A few moments later, he appeared again, this time he was holding up a healthy, bawling, baby boy.
This experience crystallized in one powerful moment the challenges of getting health services to work for the people who depend on them. Mostly, I was struck by the sense of serendipity. If it hadn’t been for the presidential inauguration and for a random visit by a caring physician, this woman and her child may have died, or at minimum, had a long and painful labor.
Instead, we were able to celebrate the birth of her son, and her safe recovery from labor.
I sat back down and looked at the little girl on the floor and wondered…what choices would make the difference for this child? What health care and services could she count on in her lifetime? What opportunities would change her future prospects? And I was convinced once again of the simple truth that access to contraception is pivotal in determining the equation of future opportunities – hers, mine, all of ours. If this young girl had the information and means to make choices about her sexual health and childbearing, she would have a better chance to determine her own future.
Contraception matters. It not only changes lives, it saves lives. If an additional 120 million women who want contraception could get it by 2020, we could have 100 million fewer unintended pregnancies, 3 million fewer children dying in their first year of life, and 200,000 fewer women and girls dying in pregnancy and childbirth.
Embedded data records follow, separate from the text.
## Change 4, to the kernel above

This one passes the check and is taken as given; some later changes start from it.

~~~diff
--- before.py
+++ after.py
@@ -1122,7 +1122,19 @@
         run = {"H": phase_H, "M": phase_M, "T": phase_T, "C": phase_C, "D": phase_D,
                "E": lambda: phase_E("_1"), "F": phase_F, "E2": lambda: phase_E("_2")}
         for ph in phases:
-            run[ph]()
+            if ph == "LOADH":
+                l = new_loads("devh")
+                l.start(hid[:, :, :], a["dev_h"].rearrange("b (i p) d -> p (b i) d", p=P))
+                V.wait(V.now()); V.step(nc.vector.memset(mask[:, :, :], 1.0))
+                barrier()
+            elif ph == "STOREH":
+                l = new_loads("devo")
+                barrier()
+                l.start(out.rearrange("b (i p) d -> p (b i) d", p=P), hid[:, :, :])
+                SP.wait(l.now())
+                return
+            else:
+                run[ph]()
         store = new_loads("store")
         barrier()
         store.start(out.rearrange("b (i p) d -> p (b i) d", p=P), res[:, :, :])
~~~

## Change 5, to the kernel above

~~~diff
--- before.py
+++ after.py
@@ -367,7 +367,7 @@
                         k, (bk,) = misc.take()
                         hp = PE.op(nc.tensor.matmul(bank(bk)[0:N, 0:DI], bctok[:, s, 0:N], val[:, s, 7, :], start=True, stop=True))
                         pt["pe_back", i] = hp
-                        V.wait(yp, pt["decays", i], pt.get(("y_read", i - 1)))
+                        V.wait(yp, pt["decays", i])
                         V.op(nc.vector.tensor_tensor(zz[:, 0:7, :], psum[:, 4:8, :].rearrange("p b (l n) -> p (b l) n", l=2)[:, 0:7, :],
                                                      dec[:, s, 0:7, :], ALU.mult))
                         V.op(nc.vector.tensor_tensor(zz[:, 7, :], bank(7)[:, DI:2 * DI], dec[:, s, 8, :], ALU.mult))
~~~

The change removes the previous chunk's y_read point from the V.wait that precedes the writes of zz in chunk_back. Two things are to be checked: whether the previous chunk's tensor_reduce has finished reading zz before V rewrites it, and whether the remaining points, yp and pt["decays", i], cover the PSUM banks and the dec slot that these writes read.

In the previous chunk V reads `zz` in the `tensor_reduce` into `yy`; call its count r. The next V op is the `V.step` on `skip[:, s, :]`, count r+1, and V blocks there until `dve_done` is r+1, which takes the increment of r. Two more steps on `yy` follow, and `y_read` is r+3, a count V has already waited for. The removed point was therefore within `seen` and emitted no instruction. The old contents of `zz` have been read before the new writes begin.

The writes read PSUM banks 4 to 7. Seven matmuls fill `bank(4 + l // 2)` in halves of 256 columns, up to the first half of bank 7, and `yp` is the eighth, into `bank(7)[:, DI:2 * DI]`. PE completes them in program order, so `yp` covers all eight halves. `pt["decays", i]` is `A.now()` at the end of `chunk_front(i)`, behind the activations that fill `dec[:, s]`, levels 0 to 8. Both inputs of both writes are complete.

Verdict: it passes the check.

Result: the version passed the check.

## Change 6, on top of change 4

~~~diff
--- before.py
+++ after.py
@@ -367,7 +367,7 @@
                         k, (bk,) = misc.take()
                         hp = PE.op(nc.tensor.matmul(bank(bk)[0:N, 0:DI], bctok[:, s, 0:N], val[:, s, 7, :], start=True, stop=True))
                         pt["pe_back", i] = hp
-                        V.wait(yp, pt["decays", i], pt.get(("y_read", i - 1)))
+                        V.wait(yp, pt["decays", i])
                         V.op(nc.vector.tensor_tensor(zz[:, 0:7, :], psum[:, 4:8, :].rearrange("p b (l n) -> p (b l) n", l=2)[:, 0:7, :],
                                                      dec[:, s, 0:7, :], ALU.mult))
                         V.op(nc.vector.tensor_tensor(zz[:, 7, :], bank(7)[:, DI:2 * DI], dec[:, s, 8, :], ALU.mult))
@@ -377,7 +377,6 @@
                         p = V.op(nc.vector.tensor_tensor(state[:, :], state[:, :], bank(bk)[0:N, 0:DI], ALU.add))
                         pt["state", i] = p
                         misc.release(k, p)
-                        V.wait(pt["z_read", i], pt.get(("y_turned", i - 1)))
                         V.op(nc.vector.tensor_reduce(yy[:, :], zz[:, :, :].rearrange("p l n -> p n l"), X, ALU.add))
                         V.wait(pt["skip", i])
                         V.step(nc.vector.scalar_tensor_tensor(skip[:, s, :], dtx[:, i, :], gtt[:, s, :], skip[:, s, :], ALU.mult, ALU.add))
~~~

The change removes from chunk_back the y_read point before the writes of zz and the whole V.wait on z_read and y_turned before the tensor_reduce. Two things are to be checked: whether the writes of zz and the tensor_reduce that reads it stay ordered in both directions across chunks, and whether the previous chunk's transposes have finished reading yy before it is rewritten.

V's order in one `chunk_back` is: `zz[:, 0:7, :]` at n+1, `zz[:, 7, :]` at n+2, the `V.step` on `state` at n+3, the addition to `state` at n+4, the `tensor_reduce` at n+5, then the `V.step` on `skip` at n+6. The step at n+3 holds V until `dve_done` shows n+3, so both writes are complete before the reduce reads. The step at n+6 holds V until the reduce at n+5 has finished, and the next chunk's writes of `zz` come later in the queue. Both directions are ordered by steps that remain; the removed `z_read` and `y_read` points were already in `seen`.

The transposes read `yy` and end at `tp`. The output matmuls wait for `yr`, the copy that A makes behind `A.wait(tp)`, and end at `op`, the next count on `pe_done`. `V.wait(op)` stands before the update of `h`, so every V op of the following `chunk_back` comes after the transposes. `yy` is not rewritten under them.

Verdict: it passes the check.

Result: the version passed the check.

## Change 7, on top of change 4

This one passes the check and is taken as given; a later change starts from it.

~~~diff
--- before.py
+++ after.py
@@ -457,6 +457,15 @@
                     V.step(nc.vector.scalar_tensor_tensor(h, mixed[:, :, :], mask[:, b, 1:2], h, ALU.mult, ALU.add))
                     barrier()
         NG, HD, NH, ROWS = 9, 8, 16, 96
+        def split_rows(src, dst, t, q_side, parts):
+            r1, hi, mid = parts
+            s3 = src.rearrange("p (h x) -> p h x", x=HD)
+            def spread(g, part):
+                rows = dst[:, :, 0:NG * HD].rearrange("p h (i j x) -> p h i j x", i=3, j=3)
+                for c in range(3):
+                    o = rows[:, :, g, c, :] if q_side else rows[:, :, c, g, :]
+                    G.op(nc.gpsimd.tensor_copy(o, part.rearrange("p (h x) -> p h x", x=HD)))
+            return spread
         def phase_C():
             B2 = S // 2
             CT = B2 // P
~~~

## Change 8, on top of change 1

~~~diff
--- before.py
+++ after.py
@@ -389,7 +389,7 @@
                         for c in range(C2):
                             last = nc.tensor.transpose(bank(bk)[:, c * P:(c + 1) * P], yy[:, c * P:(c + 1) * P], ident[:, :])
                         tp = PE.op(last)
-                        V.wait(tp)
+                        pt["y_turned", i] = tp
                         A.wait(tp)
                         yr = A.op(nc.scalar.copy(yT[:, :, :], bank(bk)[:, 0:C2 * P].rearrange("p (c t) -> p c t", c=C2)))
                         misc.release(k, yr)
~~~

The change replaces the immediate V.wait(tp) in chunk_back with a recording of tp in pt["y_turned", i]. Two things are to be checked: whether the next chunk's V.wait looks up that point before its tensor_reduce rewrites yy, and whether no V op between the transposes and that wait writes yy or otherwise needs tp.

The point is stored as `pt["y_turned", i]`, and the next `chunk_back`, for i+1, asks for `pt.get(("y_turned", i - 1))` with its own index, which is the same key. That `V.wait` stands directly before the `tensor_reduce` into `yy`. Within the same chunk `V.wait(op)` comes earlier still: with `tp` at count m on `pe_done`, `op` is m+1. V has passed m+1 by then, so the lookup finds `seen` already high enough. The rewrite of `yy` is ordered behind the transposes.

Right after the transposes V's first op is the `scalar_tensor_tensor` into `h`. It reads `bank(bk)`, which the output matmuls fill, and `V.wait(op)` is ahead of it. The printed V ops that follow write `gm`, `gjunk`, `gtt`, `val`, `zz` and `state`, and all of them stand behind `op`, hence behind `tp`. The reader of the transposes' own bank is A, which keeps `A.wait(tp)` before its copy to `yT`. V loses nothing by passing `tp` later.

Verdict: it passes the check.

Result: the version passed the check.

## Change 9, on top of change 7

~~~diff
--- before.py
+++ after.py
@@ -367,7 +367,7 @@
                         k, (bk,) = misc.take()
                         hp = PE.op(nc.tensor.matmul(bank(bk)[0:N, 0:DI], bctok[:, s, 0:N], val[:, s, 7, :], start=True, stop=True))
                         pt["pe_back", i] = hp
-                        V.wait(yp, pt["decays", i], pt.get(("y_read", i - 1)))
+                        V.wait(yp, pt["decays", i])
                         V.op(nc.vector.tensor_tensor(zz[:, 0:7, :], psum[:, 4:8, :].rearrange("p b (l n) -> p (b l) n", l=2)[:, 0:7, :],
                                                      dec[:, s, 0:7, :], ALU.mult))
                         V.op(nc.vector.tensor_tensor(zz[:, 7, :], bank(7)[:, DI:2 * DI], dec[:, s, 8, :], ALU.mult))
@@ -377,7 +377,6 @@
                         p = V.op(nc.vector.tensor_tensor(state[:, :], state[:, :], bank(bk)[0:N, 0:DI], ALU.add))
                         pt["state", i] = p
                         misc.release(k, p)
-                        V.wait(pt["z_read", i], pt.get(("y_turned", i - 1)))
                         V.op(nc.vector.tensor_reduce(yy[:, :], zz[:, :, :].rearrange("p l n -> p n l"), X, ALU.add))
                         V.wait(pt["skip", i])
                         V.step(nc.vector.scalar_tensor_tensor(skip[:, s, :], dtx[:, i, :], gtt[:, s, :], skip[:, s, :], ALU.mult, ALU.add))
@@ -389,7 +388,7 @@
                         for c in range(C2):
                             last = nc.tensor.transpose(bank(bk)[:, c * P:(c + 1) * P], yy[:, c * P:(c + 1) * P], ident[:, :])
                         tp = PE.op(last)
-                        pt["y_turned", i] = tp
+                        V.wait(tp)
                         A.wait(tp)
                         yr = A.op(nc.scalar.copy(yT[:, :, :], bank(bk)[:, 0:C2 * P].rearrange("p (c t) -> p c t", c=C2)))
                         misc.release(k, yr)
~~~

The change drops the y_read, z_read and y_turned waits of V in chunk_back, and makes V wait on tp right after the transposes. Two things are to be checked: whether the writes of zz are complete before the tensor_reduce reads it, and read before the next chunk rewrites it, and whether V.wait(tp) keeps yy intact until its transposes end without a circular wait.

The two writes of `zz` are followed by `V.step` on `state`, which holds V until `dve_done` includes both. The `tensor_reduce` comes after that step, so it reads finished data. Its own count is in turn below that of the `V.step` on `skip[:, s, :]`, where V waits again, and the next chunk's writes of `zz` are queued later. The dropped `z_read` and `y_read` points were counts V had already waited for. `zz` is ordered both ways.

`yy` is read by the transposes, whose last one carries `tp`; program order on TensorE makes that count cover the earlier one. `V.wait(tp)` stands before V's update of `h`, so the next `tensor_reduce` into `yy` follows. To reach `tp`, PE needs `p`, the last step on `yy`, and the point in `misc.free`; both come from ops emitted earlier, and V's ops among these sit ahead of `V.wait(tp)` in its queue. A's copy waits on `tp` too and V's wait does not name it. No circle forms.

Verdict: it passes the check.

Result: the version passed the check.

And now, we have an opportunity before us to truly level the playing field for all women and girls. A global community is recommitted and reenergized and we as individuals have the power to ensure that women’s autonomy over health-related decisions is a fundamental right, not a privilege.
The effort to make contraception available is part of our commitment to reduce poverty, enhance human rights, feed the hungry, give water to the thirsty and share the wealth we have with those who need it. Each of these pieces needs the other, and is integrally connected to each other in order to thrive. And without family planning – without support for women and girls’ lives and dignity – our vision for real, lasting change in this world is simply not whole.
If we act now and keep our promises, we can circle back to the little girl with the orange ribbons and assure her that she will not have to rely on the vagaries of chance appearances, if and when she is ready to give birth.
We can’t leave women’s lives up to chance. When we get the choices right for women, we get it right for development. And in the next seven years, with the lives, dreams and opportunities of millions of the world’s women at stake… we simply have no choice but to get it right.